Practical Python patterns

You don't need to write CUDA kernels. The ecosystem has done that for you.

CuPy — drop-in NumPy

Replace import numpy as np with import cupy as cp. API is nearly identical. Arrays live in VRAM.

🔥

PyTorch tensors

All operations on .to("cuda") tensors run on GPU automatically. The autograd engine also runs there.

🐼

cuDF / RAPIDS

GPU-accelerated DataFrames. Same pandas API, but groupby/merge/sort on millions of rows runs in milliseconds.

🧮

Numba @cuda.jit

Write custom GPU kernels in Python with @cuda.jit. Best for irregular workloads that libraries don't cover.

🔬

Profile first

Use torch.profiler or nsight to find the true bottleneck. Often it's data loading, not compute.

📦

Minimize transfers

CPU↔GPU copies are expensive. Move data once, do all work on-device, bring results back at the end only.

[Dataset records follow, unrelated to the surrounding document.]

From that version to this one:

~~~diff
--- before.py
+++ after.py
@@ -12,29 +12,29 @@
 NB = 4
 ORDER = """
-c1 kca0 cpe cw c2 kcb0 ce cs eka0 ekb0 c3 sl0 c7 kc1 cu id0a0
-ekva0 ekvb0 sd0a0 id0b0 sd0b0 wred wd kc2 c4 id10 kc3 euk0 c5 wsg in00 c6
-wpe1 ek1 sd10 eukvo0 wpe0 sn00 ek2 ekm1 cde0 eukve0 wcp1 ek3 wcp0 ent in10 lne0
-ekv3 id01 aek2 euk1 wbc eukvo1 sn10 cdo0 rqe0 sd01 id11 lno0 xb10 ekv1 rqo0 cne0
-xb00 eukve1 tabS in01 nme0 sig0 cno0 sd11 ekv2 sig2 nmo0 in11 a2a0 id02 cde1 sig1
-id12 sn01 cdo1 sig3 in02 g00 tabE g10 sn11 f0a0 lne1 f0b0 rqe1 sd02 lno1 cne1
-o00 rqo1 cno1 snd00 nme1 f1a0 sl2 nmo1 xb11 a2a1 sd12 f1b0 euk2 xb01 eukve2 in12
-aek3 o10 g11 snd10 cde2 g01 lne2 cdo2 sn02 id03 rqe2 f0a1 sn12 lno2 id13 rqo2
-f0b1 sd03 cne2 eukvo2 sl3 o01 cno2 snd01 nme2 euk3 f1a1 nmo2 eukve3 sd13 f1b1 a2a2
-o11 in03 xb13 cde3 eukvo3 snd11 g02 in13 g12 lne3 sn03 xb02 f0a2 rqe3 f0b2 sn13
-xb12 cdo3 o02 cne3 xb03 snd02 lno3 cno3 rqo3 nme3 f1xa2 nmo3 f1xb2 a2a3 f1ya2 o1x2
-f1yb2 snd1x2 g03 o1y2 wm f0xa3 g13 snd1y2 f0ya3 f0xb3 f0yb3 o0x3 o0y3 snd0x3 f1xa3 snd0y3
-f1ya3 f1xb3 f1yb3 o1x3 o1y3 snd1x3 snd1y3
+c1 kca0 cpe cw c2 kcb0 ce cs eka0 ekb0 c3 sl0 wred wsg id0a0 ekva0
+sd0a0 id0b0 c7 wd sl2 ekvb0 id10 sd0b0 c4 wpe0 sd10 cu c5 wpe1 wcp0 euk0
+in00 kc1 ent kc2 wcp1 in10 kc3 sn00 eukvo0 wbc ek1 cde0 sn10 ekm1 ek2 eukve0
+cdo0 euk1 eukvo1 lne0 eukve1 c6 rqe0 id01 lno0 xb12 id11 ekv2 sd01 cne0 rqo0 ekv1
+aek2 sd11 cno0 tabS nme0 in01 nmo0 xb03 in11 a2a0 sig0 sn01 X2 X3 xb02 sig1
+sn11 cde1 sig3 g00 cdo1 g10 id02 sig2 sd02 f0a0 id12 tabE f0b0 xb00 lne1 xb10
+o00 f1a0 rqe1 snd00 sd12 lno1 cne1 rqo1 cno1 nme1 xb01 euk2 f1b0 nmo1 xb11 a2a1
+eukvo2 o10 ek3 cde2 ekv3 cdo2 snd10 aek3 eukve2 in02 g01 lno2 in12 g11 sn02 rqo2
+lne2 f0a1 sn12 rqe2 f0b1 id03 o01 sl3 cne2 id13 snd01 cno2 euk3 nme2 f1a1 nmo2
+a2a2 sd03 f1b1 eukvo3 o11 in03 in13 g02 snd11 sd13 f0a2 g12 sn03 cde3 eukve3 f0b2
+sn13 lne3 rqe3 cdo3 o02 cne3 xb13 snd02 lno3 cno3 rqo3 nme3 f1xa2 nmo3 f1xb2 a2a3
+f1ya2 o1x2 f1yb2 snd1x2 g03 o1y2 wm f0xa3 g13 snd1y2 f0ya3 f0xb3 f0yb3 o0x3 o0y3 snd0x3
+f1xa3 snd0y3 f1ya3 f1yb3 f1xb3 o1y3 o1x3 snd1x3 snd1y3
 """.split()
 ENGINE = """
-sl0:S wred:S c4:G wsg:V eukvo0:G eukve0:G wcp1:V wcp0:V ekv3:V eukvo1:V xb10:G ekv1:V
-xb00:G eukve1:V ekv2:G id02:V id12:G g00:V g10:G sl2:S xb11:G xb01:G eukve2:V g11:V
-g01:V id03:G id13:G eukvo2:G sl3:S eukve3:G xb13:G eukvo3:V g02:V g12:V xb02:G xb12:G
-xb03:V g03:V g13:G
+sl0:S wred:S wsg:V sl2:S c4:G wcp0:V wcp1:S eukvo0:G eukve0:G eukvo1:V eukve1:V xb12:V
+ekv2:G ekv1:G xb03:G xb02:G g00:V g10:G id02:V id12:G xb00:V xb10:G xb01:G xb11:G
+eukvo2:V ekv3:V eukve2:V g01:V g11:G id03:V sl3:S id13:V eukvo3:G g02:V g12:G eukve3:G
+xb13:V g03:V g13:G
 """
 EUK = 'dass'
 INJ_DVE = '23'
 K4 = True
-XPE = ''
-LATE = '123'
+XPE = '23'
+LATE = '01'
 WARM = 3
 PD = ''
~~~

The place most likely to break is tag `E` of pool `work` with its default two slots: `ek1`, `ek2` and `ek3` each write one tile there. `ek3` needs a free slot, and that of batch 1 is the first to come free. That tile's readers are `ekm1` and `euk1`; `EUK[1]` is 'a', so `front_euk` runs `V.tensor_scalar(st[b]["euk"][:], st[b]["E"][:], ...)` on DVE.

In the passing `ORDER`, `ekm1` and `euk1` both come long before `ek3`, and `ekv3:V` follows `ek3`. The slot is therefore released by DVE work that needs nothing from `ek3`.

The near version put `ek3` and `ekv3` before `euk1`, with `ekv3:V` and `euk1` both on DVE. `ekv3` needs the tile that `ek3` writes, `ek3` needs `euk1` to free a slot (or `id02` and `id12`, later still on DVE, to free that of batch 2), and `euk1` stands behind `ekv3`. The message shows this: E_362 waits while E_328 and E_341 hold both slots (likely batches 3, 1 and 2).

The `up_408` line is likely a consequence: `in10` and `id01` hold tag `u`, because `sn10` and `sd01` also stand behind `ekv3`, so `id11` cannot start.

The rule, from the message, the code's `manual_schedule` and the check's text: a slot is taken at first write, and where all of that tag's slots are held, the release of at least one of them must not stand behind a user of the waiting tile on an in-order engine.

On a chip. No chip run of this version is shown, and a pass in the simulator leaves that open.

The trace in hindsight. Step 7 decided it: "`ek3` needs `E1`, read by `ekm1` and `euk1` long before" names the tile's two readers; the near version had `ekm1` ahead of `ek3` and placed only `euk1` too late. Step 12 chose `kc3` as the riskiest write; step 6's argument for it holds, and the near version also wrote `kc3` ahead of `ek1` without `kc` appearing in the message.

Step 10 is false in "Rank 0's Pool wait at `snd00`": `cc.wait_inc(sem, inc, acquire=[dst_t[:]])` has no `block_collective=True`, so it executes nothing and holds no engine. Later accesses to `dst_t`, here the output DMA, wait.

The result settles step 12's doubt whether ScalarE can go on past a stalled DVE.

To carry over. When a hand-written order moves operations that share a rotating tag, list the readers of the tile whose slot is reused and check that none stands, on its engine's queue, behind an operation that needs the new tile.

CuPy example — Monte Carlo π estimation

monte_carlo_pi.py
import numpy as np
import cupy  as cp   # pip install cupy-cuda12x
import time

N = 100_000_000  # 100 million samples

# ── CPU version ─────────────────────────────────────────
t0 = time.perf_counter()
x, y   = np.random.rand(N), np.random.rand(N)
inside = (x**2 + y**2) <= 1.0
pi_cpu = 4 * inside.mean()
t_cpu  = time.perf_counter() - t0

# ── GPU version ─────────────────────────────────────────
t0 = time.perf_counter()
x, y   = cp.random.rand(N), cp.random.rand(N)  # generated in VRAM
inside = (x**2 + y**2) <= 1.0
pi_gpu = 4 * inside.mean()
cp.cuda.Stream.null.synchronize()               # wait for GPU
t_gpu  = time.perf_counter() - t0

print(f"CPU π ≈ {float(pi_cpu):.6f}  in {t_cpu:.2f}s")
print(f"GPU π ≈ {float(pi_gpu):.6f}  in {t_gpu:.3f}s")
print(f"Speedup: {t_cpu/t_gpu:.1f}×")
# Typical: CPU ~3.5s, GPU ~0.08s → ~40× speedup
08 — Mental Model

The one question to ask

"Can I apply the same operation
to a million independent things at once?"

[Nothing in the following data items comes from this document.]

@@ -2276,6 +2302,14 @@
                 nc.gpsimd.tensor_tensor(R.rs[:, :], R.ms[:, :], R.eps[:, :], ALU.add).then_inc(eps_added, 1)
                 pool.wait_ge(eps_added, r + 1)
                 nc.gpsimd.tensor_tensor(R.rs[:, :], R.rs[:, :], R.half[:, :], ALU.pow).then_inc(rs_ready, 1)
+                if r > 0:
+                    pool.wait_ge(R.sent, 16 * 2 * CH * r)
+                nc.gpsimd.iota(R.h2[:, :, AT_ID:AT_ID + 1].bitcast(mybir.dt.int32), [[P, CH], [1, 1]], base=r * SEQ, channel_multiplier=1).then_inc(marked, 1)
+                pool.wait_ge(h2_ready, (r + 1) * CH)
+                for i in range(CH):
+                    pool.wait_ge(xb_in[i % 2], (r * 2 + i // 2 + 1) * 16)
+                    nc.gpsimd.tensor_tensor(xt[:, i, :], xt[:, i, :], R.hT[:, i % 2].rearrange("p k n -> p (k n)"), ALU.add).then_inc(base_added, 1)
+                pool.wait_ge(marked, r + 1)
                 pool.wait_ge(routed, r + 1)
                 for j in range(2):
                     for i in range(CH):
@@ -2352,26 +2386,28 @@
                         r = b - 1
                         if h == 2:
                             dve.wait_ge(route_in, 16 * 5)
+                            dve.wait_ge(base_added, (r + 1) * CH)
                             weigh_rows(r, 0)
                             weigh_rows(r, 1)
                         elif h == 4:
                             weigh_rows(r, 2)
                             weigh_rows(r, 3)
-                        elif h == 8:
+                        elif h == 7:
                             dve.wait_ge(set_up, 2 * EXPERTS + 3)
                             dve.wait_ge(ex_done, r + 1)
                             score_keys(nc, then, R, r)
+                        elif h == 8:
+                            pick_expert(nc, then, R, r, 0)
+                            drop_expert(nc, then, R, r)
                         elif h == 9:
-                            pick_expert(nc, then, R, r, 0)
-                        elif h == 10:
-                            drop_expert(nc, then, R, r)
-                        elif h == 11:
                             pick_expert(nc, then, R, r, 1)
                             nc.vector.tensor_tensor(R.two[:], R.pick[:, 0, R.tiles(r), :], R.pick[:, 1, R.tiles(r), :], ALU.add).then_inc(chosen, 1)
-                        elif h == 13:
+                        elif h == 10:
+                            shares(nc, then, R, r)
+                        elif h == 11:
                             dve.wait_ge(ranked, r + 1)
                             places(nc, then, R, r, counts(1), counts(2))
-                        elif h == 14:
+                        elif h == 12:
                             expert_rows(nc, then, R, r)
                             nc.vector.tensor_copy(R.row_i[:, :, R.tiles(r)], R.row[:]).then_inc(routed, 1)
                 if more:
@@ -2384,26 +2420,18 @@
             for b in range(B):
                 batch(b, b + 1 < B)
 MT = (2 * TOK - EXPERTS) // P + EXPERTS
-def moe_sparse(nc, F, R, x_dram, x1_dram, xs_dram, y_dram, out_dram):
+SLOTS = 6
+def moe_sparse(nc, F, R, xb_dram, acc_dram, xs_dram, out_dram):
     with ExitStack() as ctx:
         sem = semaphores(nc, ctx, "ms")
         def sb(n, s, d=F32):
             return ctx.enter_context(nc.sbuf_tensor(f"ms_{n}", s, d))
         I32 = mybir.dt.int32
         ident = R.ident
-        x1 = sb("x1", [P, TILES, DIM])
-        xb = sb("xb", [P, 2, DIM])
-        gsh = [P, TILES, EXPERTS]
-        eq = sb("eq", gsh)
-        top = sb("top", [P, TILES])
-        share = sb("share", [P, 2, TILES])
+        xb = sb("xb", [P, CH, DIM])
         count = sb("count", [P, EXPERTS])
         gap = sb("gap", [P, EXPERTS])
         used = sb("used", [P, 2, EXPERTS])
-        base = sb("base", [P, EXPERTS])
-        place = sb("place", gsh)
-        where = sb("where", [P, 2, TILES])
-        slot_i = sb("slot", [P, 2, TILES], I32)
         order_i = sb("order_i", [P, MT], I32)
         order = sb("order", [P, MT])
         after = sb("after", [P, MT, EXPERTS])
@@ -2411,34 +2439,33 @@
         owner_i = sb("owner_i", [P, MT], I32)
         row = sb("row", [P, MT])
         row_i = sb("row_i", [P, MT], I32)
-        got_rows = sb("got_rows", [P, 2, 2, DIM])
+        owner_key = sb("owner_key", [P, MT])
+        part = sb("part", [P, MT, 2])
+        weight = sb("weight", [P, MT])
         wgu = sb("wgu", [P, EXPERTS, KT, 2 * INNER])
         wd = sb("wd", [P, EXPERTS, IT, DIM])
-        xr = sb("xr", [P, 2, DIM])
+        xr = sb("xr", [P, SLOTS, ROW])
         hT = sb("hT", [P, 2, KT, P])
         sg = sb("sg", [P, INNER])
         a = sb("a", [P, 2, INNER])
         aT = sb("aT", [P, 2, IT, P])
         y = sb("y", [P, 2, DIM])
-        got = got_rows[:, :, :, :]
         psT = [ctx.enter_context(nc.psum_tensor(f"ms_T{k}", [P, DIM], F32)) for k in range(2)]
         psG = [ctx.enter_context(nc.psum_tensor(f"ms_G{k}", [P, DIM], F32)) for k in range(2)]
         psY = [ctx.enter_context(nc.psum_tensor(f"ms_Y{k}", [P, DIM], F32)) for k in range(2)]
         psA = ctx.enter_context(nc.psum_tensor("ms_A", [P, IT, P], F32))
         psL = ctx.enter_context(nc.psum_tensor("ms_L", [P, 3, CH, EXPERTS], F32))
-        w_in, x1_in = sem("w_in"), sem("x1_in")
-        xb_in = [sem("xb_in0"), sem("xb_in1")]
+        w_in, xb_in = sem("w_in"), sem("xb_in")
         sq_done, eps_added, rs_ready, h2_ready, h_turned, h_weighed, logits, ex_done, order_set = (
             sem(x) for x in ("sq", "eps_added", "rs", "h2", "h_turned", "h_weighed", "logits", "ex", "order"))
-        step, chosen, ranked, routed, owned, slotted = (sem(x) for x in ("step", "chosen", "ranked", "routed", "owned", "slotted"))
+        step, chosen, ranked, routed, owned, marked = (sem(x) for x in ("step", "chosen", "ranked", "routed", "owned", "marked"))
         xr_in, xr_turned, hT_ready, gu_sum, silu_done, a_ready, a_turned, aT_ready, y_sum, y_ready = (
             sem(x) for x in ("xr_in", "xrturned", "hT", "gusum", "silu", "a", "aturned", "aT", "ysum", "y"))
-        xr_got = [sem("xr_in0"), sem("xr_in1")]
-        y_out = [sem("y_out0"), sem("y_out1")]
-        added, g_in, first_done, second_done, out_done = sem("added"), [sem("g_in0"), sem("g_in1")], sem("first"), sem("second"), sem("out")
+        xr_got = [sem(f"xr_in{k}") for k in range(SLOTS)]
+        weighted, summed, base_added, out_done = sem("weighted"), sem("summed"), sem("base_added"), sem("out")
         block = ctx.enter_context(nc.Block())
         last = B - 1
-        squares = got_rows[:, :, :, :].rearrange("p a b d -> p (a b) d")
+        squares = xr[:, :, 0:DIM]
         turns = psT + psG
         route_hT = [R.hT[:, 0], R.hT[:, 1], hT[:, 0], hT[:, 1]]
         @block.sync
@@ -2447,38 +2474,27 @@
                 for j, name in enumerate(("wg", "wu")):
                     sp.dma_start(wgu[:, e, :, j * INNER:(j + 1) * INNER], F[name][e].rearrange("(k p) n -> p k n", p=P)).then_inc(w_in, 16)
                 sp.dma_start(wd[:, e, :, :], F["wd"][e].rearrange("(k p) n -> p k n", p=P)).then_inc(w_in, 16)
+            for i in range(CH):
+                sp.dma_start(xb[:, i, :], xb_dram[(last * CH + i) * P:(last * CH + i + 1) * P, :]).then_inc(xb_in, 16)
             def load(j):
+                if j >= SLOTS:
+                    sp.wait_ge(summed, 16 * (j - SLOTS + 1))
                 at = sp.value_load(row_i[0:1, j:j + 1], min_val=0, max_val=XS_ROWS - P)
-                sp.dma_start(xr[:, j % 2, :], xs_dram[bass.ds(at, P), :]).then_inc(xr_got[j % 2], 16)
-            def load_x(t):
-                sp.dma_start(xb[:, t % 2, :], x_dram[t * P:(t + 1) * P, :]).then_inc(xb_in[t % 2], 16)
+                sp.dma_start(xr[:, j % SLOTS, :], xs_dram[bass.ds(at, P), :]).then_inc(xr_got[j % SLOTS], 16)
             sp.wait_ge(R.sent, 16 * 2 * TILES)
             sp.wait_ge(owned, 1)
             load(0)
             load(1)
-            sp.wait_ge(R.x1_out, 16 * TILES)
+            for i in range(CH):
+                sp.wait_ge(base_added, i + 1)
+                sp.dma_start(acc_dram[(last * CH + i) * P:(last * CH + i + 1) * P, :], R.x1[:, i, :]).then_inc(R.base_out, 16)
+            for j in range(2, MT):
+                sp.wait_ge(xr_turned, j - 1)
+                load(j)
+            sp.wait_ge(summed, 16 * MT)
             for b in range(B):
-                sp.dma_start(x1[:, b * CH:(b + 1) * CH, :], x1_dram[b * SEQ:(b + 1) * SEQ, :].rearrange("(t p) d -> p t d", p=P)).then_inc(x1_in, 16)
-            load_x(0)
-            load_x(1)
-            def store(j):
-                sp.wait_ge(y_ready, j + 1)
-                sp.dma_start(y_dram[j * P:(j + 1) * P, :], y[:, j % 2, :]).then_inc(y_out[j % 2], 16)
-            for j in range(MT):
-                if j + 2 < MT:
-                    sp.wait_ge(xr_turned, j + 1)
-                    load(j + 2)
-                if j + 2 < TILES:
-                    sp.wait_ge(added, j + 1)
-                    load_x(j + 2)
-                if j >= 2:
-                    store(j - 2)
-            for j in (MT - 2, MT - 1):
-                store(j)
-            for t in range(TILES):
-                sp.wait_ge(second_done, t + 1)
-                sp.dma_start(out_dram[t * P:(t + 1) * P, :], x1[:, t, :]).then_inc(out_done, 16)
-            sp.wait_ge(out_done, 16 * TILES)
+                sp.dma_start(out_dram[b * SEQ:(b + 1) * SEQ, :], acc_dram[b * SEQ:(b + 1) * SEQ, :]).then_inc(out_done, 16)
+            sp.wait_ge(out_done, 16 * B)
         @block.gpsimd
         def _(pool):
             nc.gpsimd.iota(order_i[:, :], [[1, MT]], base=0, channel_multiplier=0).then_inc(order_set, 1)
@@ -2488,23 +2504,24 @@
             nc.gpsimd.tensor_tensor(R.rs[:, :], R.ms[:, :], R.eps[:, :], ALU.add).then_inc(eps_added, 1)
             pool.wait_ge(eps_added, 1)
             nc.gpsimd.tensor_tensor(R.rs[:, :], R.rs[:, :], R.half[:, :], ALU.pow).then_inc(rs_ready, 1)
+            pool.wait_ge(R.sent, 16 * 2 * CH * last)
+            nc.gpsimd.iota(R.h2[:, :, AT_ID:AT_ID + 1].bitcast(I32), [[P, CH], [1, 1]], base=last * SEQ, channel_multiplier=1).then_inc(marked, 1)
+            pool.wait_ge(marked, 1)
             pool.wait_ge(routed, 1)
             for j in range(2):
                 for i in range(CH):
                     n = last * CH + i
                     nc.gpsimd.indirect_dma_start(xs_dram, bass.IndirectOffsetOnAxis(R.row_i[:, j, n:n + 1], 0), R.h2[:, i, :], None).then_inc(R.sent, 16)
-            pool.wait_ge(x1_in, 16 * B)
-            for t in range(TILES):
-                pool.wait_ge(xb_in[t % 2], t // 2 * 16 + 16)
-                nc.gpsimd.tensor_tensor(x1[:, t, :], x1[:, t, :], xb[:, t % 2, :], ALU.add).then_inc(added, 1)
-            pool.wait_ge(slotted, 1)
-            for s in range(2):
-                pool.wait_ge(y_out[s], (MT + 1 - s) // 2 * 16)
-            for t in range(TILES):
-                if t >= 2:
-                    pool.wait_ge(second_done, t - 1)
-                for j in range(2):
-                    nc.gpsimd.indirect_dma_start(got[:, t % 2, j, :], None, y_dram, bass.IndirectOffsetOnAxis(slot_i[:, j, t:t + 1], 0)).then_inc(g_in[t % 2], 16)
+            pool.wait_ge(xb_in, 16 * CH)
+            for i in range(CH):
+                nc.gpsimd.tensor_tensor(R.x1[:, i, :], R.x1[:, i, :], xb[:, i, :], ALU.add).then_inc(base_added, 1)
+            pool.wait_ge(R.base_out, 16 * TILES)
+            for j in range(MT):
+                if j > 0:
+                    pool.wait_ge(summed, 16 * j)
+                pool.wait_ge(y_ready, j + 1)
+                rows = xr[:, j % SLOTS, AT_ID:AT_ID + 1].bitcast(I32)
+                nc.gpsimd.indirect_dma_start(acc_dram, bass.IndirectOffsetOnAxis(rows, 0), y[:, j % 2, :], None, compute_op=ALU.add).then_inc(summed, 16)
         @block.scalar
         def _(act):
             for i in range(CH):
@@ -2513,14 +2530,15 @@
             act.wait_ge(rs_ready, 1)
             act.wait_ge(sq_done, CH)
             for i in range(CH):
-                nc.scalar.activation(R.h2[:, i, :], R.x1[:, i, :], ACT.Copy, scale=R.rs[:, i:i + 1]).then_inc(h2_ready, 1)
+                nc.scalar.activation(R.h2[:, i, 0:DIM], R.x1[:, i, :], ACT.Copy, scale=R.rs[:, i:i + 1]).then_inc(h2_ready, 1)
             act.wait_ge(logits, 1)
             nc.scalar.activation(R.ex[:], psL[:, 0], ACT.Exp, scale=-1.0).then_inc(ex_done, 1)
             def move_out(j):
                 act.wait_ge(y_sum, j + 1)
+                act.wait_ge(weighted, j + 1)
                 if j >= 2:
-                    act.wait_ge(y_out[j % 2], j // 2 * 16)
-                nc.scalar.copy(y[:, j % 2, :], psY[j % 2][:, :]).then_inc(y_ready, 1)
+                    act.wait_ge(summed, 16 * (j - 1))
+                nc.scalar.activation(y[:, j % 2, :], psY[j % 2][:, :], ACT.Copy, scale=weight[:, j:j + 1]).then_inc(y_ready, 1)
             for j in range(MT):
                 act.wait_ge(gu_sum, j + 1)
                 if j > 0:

If yes → GPU will likely help.
If no → stick with a fast CPU library.

The cost model is: transfer penalty + kernel launch overhead vs compute savings. For large, regular, embarrassingly parallel problems the savings dwarf the overhead. For small, branchy, sequential problems the overhead wins and you go slower.

Most real-world acceleration in ML and scientific computing comes not from writing CUDA directly, but from restructuring your problem as batched tensor operations and letting libraries like PyTorch, CuPy, or RAPIDS handle the GPU dispatch.